Sustainability In Fashion 101: The Terms To Know
Sustainable Arab Fashion Labels: Shabab Intl, Precious Trust & Atelier Mundane
Sustainability seems to be the buzzword of the moment – especially when it comes to the fashion industry – but what does it really mean and how can we be more “woke” to the issues surrounding it?
Did you know that fashion is in fact, the 2nd largest polluter in the world and contributes to the detriment of the environment? The garment production industry produces 20% of global wastewater and 10% of the world’s carbon emissions, which equates to more than all international flights and maritime shipping. Moreover, textile dying contributes to fashion being the 2nd largest polluter of water in the world as it takes around 2,000 gallons of water to make a typical pair of jeans.

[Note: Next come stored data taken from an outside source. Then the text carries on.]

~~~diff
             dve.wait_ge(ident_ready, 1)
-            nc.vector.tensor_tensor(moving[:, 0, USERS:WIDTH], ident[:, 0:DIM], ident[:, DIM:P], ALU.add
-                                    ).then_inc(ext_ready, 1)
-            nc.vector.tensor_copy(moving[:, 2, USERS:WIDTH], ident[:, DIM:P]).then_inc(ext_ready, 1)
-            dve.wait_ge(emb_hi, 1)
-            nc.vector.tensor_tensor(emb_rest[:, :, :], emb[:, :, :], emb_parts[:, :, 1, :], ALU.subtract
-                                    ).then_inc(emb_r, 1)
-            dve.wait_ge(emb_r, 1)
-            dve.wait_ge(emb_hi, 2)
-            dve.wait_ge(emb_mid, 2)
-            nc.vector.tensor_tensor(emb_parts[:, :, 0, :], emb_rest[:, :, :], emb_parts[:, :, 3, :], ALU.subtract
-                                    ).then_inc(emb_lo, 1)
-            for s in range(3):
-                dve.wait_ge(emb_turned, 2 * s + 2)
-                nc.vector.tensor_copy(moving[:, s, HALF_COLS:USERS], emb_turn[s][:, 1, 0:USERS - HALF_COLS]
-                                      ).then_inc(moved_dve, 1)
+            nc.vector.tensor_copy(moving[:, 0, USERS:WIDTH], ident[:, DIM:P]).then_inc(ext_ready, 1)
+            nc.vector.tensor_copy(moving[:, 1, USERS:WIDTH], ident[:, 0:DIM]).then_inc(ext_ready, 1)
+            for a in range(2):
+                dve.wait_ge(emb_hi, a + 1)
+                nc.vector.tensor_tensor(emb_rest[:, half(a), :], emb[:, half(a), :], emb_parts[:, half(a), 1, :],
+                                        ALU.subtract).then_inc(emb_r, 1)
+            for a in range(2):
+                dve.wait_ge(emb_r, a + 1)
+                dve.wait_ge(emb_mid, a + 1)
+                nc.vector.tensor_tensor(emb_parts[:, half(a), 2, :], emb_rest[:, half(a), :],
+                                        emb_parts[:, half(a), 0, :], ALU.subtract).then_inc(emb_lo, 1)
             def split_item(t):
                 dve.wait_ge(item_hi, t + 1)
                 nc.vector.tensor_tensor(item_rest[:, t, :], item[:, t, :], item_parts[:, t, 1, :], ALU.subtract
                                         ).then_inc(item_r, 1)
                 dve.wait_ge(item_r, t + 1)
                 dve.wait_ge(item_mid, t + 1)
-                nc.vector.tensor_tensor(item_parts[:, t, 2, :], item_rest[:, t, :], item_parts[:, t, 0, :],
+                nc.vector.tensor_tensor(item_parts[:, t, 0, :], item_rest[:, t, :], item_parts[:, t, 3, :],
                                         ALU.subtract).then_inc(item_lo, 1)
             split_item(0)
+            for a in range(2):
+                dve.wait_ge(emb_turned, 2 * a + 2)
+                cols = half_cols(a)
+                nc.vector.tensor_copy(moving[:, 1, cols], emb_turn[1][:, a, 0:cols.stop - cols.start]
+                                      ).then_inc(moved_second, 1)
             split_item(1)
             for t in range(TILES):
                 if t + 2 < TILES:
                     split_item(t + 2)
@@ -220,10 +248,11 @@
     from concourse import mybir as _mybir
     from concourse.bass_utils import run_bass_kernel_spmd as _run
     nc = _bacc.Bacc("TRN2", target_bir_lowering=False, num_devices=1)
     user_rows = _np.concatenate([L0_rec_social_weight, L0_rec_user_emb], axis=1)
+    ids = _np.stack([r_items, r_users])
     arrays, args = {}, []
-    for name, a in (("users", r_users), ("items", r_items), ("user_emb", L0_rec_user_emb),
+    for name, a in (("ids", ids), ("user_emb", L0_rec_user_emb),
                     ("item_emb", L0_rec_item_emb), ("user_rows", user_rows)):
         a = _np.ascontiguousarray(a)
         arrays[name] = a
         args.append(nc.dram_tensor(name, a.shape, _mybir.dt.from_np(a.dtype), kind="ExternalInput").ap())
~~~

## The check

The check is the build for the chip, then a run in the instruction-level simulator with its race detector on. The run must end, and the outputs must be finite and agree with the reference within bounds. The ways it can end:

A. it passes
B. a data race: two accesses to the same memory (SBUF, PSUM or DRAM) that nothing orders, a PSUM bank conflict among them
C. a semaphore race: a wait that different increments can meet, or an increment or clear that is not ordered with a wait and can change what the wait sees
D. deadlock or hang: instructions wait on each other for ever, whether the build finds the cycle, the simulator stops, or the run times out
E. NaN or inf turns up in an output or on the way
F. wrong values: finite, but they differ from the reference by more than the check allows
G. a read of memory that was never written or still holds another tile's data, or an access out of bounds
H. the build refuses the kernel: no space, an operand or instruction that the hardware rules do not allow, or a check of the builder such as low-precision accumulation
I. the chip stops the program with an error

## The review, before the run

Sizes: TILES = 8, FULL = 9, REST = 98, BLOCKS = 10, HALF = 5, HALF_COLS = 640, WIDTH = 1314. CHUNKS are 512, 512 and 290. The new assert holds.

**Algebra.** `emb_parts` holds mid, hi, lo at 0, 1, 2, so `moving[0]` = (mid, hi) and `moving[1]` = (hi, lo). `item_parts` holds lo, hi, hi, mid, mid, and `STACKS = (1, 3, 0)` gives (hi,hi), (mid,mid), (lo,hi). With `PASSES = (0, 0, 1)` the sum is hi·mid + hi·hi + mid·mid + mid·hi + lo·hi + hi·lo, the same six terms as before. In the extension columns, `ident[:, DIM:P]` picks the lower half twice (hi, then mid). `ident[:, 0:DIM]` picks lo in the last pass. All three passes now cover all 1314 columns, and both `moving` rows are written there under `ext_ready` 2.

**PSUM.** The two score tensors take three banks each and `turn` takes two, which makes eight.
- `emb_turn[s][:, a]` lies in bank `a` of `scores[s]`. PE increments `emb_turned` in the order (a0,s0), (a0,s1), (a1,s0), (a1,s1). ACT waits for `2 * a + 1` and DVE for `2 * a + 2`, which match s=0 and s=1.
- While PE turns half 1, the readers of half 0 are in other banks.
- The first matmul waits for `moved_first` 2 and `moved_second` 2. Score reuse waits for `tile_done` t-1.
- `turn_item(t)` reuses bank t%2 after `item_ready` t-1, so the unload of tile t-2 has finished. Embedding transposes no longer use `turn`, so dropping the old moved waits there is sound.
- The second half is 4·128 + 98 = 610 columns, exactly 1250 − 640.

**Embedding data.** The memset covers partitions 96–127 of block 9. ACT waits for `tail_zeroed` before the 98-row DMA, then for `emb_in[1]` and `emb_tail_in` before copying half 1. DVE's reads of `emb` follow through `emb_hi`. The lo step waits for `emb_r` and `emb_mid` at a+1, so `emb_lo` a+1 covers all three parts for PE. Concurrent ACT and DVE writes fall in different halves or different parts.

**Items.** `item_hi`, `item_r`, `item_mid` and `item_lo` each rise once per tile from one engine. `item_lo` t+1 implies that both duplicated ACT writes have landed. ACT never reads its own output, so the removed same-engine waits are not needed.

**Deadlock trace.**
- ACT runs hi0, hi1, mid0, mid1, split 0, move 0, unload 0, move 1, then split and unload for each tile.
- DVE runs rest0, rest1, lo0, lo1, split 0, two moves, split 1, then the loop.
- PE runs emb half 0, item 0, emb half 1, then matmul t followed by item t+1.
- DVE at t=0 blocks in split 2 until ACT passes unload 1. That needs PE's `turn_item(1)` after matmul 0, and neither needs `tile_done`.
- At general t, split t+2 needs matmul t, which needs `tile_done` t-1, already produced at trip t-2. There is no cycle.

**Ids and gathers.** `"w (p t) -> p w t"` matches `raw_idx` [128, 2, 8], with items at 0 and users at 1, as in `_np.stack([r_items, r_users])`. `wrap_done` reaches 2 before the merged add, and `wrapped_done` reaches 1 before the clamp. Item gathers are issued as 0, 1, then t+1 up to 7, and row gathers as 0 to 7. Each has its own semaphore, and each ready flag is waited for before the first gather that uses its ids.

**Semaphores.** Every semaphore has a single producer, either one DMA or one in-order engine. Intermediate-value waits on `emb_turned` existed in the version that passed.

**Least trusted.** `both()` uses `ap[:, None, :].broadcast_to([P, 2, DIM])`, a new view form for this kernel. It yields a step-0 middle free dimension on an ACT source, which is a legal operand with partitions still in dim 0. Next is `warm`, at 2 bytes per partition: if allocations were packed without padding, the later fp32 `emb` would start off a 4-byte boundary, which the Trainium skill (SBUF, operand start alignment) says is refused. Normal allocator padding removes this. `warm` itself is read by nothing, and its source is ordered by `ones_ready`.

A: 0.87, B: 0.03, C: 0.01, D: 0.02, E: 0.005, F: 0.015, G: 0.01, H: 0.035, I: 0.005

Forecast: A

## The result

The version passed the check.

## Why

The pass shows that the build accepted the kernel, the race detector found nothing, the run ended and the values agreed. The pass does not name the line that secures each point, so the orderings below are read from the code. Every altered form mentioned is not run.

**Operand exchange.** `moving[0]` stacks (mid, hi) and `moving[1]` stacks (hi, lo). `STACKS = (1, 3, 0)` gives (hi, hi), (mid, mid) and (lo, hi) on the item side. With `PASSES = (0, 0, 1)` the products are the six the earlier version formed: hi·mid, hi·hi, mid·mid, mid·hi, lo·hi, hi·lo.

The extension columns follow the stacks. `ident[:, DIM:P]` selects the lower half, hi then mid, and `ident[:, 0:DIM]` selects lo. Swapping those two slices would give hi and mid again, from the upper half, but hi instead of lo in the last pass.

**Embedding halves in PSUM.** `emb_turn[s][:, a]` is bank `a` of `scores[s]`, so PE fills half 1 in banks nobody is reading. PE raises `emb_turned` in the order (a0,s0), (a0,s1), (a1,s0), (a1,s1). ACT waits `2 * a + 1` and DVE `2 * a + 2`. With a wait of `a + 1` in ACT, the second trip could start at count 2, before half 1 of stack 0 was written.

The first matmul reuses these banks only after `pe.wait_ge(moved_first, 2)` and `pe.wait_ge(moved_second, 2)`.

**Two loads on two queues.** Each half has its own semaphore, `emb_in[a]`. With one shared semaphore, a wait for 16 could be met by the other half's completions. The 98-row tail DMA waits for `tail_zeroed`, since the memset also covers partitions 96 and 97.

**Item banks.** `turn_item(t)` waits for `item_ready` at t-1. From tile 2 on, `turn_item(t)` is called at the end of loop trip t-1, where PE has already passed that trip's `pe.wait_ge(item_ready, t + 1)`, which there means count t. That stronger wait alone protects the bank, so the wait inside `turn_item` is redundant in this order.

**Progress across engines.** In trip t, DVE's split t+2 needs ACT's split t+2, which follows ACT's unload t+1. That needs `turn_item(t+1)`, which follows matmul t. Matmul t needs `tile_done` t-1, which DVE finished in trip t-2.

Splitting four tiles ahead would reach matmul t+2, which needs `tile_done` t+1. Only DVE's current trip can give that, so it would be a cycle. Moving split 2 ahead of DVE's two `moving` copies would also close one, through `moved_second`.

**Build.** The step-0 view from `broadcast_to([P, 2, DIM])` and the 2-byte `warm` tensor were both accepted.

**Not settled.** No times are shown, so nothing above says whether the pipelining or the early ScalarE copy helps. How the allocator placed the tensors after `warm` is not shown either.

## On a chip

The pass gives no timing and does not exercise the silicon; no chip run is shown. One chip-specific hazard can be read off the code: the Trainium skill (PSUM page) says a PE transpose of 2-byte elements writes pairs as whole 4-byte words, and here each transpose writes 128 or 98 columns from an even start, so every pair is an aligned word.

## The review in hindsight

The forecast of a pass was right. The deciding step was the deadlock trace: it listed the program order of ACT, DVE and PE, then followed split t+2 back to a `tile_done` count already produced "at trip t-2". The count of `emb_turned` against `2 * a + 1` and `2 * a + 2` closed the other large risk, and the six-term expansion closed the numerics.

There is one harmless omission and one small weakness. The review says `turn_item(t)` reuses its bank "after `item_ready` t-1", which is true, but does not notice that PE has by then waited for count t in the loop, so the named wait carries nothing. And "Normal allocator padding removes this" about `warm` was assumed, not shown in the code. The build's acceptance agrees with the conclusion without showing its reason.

As consumers, we may not always be able to take on the enormous companies responsible for environmental damage when mass producing garments, but we can take a responsible and mindful approach to the way in which we consume. It's easy to get caught up in technical terms and dismiss whatever we don’t understand...
By no means do we have to forgo our fashion lust lists! However, it's worth taking a few moments to understand some of the terms in fashion in order to be more mindful and environmentally friendly in our sartorial choices:
Starting with the term many are confused about: Sustainable Fashion. Sustainability is a rather broad term within the fashion industry at present, and has been thrown about rather carelessly as of late... What the term often refers to is a particular approach when creating garments: from design, production and consumption, it ensure that little or no damage is caused to the environment throughout the whole process. Sustainability also refers to reusing and recycling products, and in this case garments, to extend their lifespan and where phrases like “Buy less, wear more,” come from.
Fast fashion is a result of the “trickle-down” effect, which states that fashion flows from the upper classes to the lower classes within society – each being influenced by a higher social class. Where this sounds rather archaic, it is demonstrated via fast fashion when new trends from high end designers are knocked off and sold within weeks of designer launches, on the high street and cheaper online retailers.
Though it is lucrative, affordable and tempting for all, the fast fashion industry is hugely detrimental to the environment and results in waste, overproduction, the overworking of factory workers, unfair pay, un-ethical trade and more.
In direct comparison, there is slow fashion, which is a great way to be mindful and responsible. Slow fashion is in the hands of the consumer, and begins with them making a choice to consume less, invest in high quality garments, shoes and accessories, and make them last. It is the foundation of classic dressing, curating a personal sense of style over buying into trends that don’t last.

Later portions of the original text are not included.